= Beginning of Section =
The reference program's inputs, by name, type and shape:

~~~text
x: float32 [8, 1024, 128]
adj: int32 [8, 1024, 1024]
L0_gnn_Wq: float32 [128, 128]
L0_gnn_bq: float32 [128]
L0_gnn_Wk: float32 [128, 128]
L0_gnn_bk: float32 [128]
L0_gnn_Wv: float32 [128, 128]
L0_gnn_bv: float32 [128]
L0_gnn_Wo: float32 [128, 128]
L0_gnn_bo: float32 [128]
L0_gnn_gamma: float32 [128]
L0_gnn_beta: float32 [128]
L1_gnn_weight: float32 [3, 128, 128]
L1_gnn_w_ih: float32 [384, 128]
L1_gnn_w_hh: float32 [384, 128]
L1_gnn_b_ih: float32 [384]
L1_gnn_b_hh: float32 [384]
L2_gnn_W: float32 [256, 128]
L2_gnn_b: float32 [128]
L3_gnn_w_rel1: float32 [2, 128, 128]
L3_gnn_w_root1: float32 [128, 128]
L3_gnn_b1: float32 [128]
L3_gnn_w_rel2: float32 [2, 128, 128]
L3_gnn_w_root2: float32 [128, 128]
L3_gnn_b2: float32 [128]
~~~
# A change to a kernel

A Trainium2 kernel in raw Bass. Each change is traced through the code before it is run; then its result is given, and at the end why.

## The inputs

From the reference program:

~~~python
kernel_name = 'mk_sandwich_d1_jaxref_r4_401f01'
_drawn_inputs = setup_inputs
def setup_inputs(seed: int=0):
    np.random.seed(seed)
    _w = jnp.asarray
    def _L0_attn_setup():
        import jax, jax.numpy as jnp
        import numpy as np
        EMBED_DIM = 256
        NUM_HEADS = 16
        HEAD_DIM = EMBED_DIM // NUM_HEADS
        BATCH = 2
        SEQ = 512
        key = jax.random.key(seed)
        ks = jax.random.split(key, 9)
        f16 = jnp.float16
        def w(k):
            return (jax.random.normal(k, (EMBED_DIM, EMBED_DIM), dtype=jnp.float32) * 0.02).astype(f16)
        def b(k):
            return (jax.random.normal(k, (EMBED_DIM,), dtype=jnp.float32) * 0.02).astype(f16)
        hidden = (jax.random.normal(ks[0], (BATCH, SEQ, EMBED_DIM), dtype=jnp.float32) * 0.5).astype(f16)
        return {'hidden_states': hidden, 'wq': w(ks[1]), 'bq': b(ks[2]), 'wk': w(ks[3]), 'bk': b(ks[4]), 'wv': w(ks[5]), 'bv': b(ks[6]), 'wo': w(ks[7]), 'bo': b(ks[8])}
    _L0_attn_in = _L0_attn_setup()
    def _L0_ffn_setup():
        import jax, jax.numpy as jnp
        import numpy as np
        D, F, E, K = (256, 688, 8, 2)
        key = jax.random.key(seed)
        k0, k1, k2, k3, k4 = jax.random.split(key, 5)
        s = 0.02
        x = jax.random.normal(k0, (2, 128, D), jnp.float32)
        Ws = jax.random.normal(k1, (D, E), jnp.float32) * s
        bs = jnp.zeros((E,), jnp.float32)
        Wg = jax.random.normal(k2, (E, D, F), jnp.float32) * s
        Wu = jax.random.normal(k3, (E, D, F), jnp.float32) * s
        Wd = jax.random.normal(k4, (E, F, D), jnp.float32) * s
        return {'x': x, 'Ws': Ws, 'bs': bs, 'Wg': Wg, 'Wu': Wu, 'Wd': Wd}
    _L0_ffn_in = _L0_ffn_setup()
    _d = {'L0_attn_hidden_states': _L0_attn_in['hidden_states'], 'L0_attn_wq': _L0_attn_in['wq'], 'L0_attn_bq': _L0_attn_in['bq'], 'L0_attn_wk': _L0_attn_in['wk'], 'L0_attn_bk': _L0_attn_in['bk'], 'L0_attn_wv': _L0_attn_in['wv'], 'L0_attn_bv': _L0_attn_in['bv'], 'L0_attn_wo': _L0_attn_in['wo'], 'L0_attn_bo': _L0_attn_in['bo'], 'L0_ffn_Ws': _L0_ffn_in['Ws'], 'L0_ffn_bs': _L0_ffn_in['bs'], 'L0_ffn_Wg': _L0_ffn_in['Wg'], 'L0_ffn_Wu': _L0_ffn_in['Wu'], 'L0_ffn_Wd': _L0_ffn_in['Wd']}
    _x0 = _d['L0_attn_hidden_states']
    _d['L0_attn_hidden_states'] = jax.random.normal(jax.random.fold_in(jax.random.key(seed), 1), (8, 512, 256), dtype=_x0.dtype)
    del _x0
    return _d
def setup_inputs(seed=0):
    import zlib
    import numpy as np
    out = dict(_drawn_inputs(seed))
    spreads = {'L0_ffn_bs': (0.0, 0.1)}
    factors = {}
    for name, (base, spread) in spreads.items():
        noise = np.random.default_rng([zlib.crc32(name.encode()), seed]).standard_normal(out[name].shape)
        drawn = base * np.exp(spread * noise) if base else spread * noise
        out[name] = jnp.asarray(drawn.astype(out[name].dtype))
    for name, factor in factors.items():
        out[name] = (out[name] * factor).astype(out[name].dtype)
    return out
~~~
= End of Section =
* AIM OF THE TASK: Please return all lines in the material above that include the word "split".

* SOLUTION TO THE EXERCISE:
        ks = jax.random.split(key, 9)
        k0, k1, k2, k3, k4 = jax.random.split(key, 5)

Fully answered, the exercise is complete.